Ahead Today
G3: US trade balance and initial jobless claims, ECB meeting
Asia: Philippines unemployment rate, Australia trade balance, Taiwan inflation
Market Highlights
Bank of Canada (BOC) cut the policy rate by 25bps to 4.75% at its June meeting, marking the first G7 central bank to make the easing move. Policymakers there are confident that inflation will continue to moderate to their 2% inflation target, so policy doesn’t need to be as restrictive. Moreover, Q1 growth was weaker than their projection. Canada’s headline inflation was 2.7%yoy in April, marking the fourth straight month of a below 3% reading. The ECB will also likely follow to cut rates at its meeting later today, since this has been well telegraphed by ECB officials.

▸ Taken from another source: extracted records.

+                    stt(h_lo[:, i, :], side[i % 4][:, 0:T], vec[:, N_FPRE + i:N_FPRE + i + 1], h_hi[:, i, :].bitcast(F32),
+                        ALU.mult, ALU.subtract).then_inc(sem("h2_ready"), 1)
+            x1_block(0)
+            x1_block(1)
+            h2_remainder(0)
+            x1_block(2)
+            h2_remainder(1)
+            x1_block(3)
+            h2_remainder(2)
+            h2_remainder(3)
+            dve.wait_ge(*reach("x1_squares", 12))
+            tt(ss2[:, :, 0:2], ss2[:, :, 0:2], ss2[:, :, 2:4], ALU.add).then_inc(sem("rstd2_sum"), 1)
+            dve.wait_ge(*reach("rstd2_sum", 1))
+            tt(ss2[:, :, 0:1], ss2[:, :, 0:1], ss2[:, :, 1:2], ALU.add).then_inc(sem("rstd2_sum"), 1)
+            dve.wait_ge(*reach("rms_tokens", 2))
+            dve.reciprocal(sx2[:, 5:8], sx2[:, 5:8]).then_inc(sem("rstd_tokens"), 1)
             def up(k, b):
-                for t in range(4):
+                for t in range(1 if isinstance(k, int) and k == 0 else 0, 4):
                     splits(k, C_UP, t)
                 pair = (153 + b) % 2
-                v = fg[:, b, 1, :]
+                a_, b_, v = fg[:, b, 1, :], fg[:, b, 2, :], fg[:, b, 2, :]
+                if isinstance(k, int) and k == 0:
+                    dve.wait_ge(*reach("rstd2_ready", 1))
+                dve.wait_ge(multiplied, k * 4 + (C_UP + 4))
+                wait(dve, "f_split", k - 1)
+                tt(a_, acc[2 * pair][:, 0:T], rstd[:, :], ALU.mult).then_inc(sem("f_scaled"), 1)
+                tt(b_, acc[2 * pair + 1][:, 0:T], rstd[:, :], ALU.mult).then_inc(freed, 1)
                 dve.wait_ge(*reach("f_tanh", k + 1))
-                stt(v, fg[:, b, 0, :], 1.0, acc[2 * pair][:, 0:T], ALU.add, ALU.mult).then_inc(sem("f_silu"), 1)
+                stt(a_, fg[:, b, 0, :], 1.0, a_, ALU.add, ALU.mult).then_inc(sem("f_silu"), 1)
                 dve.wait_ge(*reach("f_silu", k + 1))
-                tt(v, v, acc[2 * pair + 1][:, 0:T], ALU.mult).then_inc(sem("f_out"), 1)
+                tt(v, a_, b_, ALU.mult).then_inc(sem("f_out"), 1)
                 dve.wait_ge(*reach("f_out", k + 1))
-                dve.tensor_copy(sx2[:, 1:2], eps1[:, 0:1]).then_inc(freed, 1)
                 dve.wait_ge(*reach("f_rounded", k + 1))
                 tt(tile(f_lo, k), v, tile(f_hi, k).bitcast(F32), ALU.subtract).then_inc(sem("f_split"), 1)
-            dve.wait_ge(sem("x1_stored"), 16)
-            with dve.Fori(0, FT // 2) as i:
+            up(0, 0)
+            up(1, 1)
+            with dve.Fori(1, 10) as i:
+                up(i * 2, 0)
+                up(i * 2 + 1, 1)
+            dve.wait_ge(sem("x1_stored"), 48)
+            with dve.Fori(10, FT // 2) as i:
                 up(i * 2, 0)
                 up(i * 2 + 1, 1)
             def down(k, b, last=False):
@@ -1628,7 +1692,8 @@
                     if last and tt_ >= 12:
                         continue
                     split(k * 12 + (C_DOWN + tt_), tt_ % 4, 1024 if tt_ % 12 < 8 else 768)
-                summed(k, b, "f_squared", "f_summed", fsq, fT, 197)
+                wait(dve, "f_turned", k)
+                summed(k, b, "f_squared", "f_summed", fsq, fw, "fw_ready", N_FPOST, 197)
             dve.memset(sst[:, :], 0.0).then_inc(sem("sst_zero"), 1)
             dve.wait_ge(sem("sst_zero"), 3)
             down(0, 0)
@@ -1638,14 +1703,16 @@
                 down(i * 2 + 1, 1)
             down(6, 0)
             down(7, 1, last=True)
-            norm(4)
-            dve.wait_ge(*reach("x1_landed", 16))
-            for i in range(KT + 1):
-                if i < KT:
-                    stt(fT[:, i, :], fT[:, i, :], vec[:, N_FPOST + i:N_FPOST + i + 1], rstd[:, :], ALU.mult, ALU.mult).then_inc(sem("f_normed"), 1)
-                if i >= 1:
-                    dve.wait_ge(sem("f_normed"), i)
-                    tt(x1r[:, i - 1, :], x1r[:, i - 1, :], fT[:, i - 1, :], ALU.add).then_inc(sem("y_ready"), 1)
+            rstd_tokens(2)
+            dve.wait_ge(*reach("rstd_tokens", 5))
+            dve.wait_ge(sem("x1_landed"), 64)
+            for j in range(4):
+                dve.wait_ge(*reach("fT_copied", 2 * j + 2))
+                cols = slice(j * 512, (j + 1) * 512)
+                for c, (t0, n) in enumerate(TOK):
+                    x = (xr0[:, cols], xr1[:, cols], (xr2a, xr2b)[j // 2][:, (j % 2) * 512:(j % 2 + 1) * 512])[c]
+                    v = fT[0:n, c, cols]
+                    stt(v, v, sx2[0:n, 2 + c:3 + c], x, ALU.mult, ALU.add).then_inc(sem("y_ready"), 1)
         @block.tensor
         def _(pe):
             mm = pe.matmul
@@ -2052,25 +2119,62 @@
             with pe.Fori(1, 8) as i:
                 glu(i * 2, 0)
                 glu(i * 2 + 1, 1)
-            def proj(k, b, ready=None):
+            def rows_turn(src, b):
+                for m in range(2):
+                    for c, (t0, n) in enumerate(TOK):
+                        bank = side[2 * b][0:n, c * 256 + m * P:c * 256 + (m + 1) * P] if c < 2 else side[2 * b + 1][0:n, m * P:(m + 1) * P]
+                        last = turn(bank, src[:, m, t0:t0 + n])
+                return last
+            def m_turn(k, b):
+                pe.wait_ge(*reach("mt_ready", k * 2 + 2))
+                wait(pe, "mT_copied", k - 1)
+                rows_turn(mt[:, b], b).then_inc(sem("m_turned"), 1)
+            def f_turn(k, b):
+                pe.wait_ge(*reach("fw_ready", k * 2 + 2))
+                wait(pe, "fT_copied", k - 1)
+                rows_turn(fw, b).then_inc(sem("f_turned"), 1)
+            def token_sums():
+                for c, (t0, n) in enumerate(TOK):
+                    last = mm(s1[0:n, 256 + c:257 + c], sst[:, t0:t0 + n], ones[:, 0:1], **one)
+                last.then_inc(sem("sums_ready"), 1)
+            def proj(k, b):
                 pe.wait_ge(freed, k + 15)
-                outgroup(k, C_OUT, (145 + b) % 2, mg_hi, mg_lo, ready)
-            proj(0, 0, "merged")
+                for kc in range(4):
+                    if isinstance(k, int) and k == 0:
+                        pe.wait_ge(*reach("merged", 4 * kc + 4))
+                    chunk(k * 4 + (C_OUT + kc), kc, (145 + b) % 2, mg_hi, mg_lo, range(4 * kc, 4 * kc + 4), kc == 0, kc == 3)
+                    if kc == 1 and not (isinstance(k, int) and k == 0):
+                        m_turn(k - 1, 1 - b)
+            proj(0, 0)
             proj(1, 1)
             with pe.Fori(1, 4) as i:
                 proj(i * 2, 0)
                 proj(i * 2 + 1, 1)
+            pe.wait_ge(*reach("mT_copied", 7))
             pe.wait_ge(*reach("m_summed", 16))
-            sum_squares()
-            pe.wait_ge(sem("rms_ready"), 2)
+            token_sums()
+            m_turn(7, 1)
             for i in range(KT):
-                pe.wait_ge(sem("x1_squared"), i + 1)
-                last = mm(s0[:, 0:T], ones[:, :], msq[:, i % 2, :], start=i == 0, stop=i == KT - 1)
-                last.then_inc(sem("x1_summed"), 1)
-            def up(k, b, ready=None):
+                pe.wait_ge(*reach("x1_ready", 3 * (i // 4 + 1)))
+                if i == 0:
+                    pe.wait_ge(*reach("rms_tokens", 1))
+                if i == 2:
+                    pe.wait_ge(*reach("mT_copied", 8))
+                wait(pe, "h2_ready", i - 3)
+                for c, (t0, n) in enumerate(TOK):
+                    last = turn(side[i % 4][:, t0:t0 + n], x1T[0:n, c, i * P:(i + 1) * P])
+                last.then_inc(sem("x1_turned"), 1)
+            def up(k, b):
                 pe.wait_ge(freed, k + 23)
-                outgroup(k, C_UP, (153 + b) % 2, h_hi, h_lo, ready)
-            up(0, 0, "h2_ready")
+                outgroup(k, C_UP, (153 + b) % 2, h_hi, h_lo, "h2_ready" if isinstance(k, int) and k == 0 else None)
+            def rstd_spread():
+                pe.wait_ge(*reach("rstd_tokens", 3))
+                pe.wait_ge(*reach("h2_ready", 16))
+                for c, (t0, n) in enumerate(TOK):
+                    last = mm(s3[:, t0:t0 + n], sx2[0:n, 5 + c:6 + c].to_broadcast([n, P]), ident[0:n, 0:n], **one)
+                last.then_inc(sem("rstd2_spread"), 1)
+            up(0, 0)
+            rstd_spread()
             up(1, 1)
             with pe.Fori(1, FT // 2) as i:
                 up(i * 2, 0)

Could the Fed also cut rates this year then? Markets think so, with 2 rate cuts now being priced in. The ISM services PMI rose to 53.8 (>50 indicates expansion) vs. 49.4 in April, suggesting the US economy is still resilient amid elevated interest rates. But signs of economic weakness have continued to creep in. ADP data showed 152k jobs were added in May, smaller than 188k in April and Bloomberg consensus of 175k. The ISM employment sub-component improved but was still in contraction at 47.1, presaging a slowdown in nonfarm payrolls this Friday. Meanwhile, the prices paid component eased to 58.2 from 59.2 in April, and we expect it will likely slow further on the back of falling oil prices. US 10-year yields came off further to 4.29%, S&P 500 index rose more than 1%, while the Dollar was modestly higher.
Regional FX
The Indonesian rupiah was the worst-performing regional currency yesterday, falling 0.4% to a 4-year low against the US dollar. It is also the second worst-performing currency (-1.6%) in the Asia region over the past one month, after the PHP (-2.7%). Seasonal dividend payout by Indonesian companies and an unwinding of EM carry trade have likely weighed on the rupiah, prompting BI to intervene in the FX market once again. Even positive news that the budget deficit will be capped at 2.82% (down from 3% currently) has no positive spillover effects on the rupiah. We think BI’s willingness to react swiftly to stem rupiah weakness using a range of instruments should help the rupiah. Further signs of weakness in the US economic data could also provide a reprieve. Still, the risk of USD/IDR movement is to the upside, as financial market uncertainty remains high in the short term. But beyond the short-term headwinds, we see the long-term appeal of the currency has increased, driven by EVs (see IndonesiaPulse - Rupiah undergoing a fundamental shift, led by EV - MUFG Research).